5. Transfection transitoire versus transfection stable

Answer 5

La transfection est la méthode utilisée pour introduire un gène d’intérêt (un ADN étranger) dans des cellules eucaryotes afin que ces cellules expriment la protéine codée par ce gène.

Il existe deux grands types de transfection, qui diffèrent par la durée et la stabilité de l’expression du gène introduit :

A. Transfection transitoire

• Définition : Le gène d’intérêt est introduit dans la cellule mais n’est pas intégré dans le génome de la cellule hôte.
• Conséquences sur l’expression : L’expression du gène est temporaire. Elle persiste seulement pendant un temps limité, généralement quelques jours.
• Mécanismes de perte : La perte du gène introduit est due à plusieurs facteurs :
  
  • La division cellulaire : lors de la mitose, le plasmide (ou ADN exogène) est réparti de manière non équitable ou diluée car il ne fait pas partie du génome.
  • La dégradation de l’ADN exogène par des mécanismes cellulaires.
  • La méthylation du promoteur du gène introduit, qui peut conduire à une inactivation transcriptionnelle.
• Utilisation typique : Cette méthode est souvent utilisée pour des expériences à court terme, par exemple pour étudier rapidement la fonction d’un gène ou la production immédiate d’une protéine recombinante.

B. Transfection stable

• Définition : Le gène d’intérêt est intégré dans le génome de la cellule hôte.
• Conséquences sur l’expression : L’expression du gène est durable et stable dans le temps, pouvant persister aussi longtemps que la cellule vit et se divise.
• Sélection des cellules :
  
  • Après la transfection, les cellules sont cultivées en présence d’un antibiotique (par exemple, néomycine ou G418).
  • Seules les cellules ayant intégré le gène d’intérêt avec un marqueur de résistance antibiotique survivent (car le vecteur contient un gène de résistance).
• Résultat : On obtient une population de cellules exprimant le gène d’intérêt de façon stable.
• Limite possible : L’expression peut être inhibée si le promoteur contrôlant le gène est méthylé, ce qui est un mécanisme épigénétique d’inactivation.
• Utilisation typique : La transfection stable est utilisée pour produire des lignées cellulaires exprimant de façon permanente une protéine recombinante, utile pour des études à long terme, la production industrielle, ou des applications thérapeutiques.

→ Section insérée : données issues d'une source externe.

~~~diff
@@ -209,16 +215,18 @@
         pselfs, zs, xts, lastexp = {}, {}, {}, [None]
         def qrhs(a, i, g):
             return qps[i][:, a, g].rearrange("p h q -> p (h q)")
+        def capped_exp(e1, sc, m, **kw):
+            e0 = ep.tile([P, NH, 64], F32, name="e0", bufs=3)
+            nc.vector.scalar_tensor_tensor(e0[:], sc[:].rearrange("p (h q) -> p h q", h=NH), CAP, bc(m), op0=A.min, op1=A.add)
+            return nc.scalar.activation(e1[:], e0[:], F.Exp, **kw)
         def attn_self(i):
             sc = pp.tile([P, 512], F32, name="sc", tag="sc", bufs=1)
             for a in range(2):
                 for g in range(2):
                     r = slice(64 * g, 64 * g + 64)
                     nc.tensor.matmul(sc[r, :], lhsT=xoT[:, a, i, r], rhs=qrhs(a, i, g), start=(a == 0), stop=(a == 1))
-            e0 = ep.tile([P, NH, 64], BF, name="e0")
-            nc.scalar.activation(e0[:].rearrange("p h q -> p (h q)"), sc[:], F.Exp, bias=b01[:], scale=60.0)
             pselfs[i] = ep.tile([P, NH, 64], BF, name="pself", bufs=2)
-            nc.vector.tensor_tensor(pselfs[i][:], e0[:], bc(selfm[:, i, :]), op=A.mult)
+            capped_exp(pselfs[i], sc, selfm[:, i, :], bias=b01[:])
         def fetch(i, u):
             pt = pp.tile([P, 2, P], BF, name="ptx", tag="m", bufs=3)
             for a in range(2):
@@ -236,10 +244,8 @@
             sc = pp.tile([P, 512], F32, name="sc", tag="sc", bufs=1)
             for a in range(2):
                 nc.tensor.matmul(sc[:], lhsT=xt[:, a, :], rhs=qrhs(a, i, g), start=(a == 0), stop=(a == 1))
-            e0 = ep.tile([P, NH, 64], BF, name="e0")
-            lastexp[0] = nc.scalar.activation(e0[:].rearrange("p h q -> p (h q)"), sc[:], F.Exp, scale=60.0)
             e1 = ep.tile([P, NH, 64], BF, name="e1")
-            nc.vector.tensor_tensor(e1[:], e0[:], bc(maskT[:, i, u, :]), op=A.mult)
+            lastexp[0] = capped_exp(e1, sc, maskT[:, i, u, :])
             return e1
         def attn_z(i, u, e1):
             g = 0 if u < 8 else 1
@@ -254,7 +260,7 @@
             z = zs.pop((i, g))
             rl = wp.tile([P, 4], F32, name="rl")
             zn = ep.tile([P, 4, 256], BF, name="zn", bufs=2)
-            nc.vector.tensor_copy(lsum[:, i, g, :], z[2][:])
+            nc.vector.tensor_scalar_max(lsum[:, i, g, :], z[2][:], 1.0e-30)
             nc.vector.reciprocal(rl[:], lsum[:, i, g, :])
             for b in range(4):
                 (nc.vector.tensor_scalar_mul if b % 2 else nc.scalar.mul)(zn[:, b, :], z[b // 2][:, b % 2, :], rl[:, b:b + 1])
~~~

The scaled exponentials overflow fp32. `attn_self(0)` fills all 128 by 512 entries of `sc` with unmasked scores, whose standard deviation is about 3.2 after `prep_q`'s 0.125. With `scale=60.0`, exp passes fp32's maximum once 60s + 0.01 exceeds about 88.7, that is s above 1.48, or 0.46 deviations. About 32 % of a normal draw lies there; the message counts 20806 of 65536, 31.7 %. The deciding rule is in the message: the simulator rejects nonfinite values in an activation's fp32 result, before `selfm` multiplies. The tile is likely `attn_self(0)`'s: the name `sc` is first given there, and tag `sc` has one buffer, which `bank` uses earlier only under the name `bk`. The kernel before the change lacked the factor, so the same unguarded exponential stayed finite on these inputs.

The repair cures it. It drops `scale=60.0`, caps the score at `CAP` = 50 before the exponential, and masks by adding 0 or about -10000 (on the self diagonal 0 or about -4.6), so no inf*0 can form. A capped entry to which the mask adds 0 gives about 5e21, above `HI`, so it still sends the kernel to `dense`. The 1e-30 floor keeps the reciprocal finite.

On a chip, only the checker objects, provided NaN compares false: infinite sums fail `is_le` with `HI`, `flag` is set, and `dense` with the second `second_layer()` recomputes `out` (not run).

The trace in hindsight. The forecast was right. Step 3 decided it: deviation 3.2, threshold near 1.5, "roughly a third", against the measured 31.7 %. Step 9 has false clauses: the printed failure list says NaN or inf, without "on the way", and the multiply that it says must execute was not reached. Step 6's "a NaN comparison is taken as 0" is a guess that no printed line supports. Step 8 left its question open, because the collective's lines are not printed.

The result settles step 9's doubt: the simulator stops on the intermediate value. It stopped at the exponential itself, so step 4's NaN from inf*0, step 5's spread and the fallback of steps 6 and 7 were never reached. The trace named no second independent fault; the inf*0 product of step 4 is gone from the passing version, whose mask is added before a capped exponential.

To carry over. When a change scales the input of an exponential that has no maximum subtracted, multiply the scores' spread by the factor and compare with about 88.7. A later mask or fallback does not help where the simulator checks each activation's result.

C. Processus après la transfection (illustré dans le document)

1. Collecte des cellules transfectées : Après introduction de l’ADN, les cellules sont laissées 24-48 heures pour exprimer le gène.
2. Traitement à l’antibiotique : Pour la transfection stable, un antibiotique est ajouté pour sélectionner les cellules qui ont intégré le gène.
3. Résultats de la sélection :
   
   • Certaines cellules ne portent pas le gène et meurent.
   • D’autres expriment le gène avec des niveaux variables (population polyclonale).
4. Isolation de clones monoclonaux : Pour obtenir une population homogène, on effectue une dilution limite afin d’isoler des clones cellulaires uniques exprimant le gène à un niveau stable et uniforme.

En résumé

• La transfection transitoire est rapide mais temporaire, sans intégration dans le génome.
• La transfection stable nécessite une étape de sélection et donne une expression permanente du gène.
• Le choix entre les deux dépend de l’objectif expérimental (court terme vs long terme) et de la nécessité d’une expression stable.